Explainability and Transparency: While LLMs can surface fluent explanations, the opaqueness of internal decision processes precludes robust transparency. Alignment with external KGs and explicit path grounding are suggested directions for explainable model pipelines.
Controllability and Efficiency: LLM generation can be erratic or difficult to constraint to user-specified facets (e.g., price, brand) or ethical standards. Prompt engineering and fine-tuning offer partial solutions, but fail to guarantee hard constraints. Efficient inference—critical in low-latency production settings—remains an unsolved bottleneck.
Multimodality and Creation: Extension to images, video, or music recommendation and generation (via foundation multimodal models) is both feasible and largely unexplored, with opportunities for creative item synthesis, retrieval, and user engagement.
Cold-Start and Generalization: LLMs’ world knowledge from pretraining enables meaningful cold-start recommendations, with the potential to offset the limitations of collaborative filtering in sparse data settings.

Implications and Future Prospects

The theoretical implications are substantial: generative recommenders collapse the modular score/rank/pipeline structure, potentially unifying item selection, explanation, review generation, and even item/design creation in a single architecture. Practically, this could yield adaptable, domain-agnostic, and context-aware recommenders agnostic to classical neural embedding limitations.

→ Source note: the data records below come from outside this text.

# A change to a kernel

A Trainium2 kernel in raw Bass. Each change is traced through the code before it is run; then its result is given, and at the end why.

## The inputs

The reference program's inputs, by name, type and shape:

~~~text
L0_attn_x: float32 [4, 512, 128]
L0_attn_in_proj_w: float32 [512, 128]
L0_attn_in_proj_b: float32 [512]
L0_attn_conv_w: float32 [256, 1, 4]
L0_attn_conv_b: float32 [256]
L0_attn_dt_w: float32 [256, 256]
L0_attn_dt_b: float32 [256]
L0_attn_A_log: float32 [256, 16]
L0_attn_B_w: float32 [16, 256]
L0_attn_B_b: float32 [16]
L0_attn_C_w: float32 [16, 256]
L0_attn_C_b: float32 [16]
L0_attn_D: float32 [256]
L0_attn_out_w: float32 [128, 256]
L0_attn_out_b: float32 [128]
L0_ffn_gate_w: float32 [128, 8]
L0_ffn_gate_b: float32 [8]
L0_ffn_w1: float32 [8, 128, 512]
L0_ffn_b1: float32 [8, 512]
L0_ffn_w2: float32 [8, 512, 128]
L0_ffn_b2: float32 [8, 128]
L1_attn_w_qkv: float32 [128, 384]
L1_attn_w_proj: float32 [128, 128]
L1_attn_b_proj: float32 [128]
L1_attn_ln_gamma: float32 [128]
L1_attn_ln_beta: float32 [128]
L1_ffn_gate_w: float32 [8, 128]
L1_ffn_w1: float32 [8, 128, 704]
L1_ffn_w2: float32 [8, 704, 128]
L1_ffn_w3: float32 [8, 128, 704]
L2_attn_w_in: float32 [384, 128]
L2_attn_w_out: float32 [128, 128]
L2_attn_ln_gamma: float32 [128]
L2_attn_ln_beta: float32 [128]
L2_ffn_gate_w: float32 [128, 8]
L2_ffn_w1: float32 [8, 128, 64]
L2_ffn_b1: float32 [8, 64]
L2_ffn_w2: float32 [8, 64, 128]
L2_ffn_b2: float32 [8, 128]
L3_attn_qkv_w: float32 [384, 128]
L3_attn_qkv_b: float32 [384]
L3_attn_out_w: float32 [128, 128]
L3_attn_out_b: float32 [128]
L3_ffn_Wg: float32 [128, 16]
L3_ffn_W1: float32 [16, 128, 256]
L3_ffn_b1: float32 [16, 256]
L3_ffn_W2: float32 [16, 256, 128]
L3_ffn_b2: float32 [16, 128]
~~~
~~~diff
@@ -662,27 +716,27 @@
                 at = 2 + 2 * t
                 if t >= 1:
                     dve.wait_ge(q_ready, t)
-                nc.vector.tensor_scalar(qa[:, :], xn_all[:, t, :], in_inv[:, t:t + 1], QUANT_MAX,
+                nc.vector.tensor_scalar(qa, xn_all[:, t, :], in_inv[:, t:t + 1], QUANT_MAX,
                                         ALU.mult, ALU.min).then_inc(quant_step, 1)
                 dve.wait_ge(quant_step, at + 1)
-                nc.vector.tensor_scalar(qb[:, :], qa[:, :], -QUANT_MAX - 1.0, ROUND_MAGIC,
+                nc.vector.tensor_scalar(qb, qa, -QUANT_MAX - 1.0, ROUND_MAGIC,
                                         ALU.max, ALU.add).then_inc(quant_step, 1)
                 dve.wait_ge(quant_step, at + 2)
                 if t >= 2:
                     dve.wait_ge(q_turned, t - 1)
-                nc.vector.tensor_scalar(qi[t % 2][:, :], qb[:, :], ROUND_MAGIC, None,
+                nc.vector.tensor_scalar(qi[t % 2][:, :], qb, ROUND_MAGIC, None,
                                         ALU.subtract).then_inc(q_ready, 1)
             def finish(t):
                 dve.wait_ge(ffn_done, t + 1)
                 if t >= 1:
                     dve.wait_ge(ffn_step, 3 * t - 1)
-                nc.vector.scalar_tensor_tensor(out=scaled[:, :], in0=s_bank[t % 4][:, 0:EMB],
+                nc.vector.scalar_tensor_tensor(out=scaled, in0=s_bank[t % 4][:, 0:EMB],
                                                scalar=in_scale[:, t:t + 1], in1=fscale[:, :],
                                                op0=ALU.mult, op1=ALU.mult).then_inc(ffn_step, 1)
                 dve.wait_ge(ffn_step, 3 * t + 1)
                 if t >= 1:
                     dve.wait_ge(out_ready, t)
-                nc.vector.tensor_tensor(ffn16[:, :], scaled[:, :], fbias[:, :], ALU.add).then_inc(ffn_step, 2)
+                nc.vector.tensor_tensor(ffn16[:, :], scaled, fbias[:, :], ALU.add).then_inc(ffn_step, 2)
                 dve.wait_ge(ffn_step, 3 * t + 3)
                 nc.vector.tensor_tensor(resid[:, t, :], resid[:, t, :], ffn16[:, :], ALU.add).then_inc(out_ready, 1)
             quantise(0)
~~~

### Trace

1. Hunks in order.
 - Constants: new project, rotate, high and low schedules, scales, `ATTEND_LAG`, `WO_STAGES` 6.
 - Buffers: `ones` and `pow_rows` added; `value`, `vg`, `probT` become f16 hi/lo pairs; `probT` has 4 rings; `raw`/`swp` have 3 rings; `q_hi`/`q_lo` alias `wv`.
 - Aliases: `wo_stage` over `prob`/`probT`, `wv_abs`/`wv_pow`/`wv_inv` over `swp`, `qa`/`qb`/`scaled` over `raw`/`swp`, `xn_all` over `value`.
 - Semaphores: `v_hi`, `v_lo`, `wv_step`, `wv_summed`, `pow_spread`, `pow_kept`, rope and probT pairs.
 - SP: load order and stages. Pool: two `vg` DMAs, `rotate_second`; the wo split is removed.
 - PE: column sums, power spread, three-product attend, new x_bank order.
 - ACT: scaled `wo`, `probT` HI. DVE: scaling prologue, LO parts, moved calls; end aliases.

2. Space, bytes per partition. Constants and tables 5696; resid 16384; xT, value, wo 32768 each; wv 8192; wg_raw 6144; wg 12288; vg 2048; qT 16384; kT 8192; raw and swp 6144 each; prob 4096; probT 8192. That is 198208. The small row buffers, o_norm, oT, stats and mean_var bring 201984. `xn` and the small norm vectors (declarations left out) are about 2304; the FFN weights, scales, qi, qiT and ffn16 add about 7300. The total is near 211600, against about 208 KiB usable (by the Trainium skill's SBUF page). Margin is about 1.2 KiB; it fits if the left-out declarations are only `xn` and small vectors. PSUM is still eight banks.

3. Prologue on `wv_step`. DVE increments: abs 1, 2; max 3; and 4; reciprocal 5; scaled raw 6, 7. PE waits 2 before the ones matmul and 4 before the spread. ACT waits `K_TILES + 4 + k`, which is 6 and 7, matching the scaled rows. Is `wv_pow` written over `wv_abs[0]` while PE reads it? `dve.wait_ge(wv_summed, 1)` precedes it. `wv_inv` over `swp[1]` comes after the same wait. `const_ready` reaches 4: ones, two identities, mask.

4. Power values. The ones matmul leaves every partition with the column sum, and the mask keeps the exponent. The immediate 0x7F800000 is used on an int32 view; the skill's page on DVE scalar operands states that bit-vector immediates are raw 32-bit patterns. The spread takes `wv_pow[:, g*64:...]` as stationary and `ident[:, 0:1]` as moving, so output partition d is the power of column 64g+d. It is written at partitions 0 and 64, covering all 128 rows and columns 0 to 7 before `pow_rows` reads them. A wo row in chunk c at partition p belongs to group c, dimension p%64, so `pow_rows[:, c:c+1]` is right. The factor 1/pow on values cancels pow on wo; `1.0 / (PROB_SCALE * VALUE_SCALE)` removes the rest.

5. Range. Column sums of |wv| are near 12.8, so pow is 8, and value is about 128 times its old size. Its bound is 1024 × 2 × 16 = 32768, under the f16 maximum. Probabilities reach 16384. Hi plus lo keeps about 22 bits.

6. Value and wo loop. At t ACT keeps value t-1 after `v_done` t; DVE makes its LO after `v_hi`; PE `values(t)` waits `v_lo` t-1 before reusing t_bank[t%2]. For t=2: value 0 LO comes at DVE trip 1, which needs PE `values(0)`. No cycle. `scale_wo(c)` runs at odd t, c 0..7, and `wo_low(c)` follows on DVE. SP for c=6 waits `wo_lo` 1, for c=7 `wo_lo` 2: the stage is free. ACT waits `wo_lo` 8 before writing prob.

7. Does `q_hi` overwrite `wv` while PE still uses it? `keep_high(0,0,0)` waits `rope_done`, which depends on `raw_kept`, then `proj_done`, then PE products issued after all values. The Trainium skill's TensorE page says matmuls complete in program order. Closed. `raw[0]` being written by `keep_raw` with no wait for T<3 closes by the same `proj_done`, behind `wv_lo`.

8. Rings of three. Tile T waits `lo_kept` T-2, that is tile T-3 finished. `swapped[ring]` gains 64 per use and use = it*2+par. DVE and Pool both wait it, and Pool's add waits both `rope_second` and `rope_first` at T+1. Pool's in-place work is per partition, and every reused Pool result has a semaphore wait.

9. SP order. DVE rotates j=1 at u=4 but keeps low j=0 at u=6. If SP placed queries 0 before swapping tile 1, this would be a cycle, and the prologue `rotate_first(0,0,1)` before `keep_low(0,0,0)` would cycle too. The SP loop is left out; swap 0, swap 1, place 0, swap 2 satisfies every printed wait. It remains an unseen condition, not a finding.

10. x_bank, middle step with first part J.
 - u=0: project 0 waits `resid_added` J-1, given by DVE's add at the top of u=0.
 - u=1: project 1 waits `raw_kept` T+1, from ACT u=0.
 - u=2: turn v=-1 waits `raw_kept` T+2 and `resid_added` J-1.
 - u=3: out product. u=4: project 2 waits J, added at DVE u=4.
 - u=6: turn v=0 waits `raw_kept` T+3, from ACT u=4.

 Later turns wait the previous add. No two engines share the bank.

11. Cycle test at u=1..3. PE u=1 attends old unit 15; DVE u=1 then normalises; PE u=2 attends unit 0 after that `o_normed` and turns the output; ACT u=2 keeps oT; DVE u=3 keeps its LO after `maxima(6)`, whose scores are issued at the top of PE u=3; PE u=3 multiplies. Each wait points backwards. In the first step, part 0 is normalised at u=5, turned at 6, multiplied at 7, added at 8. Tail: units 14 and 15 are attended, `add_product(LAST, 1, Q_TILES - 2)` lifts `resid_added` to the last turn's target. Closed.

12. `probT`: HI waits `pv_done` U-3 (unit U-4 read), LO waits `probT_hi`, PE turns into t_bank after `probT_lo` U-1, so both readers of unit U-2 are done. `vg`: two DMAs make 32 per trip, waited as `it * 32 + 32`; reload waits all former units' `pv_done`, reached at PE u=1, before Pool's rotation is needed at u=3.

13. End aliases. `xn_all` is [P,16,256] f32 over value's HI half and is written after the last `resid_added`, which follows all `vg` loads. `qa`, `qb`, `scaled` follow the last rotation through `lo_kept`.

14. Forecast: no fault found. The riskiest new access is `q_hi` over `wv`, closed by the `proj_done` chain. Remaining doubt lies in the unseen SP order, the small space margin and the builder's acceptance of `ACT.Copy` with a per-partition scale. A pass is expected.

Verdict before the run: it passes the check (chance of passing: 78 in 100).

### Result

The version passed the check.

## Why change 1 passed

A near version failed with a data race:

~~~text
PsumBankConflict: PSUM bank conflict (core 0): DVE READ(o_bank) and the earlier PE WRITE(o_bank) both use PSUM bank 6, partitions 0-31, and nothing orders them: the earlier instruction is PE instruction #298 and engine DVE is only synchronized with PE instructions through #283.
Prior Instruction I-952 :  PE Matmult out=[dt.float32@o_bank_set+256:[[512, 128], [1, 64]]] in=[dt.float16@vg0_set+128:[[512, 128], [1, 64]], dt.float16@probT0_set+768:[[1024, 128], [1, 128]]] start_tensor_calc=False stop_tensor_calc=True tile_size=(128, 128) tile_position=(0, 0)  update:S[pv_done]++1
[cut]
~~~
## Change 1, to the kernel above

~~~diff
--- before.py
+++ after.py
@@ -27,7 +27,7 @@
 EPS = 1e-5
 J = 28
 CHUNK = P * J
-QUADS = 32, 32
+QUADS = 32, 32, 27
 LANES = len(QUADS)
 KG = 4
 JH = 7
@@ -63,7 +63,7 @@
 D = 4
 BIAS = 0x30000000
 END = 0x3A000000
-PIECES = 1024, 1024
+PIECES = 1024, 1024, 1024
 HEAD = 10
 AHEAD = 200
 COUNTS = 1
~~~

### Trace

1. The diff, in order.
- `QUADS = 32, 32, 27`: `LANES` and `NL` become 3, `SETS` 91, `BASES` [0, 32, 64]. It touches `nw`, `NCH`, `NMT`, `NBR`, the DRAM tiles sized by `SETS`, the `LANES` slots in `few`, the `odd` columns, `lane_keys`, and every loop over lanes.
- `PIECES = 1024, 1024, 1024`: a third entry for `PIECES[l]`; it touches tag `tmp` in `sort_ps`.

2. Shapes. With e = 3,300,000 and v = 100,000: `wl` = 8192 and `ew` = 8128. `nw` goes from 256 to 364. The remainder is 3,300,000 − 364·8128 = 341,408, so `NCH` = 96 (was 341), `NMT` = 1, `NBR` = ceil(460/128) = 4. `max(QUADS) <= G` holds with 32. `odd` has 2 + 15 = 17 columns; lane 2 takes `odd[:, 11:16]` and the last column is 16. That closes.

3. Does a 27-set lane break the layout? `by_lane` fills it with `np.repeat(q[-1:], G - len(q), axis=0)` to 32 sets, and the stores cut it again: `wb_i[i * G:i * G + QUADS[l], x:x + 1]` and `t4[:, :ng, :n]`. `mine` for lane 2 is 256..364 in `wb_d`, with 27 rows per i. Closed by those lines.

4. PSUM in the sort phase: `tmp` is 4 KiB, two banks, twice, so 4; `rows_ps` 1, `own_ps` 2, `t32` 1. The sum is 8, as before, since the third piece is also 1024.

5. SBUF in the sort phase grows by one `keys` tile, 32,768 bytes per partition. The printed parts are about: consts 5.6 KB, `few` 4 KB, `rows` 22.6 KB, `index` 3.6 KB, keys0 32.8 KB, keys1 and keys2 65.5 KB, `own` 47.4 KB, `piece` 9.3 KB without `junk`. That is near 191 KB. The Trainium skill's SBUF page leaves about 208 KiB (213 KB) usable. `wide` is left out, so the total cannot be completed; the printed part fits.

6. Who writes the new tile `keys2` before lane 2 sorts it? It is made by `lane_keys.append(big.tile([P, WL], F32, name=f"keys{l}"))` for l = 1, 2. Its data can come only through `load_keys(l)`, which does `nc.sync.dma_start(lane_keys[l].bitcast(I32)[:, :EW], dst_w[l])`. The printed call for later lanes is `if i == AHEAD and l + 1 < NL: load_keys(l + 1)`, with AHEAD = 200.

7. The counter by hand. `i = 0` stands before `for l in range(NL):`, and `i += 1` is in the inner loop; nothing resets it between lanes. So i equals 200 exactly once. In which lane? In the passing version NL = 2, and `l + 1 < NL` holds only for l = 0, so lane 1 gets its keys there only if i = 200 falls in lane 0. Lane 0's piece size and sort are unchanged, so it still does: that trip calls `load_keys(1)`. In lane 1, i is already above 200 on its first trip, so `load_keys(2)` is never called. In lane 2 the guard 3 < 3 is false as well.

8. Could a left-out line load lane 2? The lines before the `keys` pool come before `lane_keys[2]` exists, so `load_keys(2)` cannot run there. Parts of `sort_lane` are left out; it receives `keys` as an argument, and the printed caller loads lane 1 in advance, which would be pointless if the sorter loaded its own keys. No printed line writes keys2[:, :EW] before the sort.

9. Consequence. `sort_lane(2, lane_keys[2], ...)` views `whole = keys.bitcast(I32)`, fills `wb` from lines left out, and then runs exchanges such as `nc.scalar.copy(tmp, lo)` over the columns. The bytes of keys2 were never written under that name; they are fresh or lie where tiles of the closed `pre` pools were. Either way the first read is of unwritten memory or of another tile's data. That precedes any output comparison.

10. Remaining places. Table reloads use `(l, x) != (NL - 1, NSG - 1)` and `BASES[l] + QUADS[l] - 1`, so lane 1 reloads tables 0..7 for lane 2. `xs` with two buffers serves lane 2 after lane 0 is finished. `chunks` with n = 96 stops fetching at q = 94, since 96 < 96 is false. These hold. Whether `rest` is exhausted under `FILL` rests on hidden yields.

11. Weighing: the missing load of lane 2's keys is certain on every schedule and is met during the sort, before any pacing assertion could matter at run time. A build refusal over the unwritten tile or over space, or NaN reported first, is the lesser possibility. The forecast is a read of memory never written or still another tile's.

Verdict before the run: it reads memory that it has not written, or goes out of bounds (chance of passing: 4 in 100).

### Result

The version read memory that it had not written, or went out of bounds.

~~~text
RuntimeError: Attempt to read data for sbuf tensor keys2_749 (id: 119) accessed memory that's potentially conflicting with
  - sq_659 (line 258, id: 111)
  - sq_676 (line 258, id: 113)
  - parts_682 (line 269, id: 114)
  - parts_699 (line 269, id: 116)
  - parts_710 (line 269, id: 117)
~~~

Further, the survey posits a vision where LLM-based RS are embedded as autonomous agents, integrating tool invocation, real-time retrieval, and user-grounded dialogue in complex physical or digital environments (e.g., in-vehicle systems, trip planners).

Conclusion

The paper provides a structured, authoritative analysis of the shift towards LLM-based generative recommendation, including technical taxonomies, methodological detail, open challenges, and visionary future outlooks. It serves as both a reference and roadmap for researchers focused on foundation models, prompt-based recommendation, and the integration of generative AI into practical personalization systems. The pathway forward suggests deepening theoretical understanding of generative architectures, robustification of evaluation protocols, and scalable solutions for the open issues of efficiency, bias, hallucination, and multimodality in recommendation science.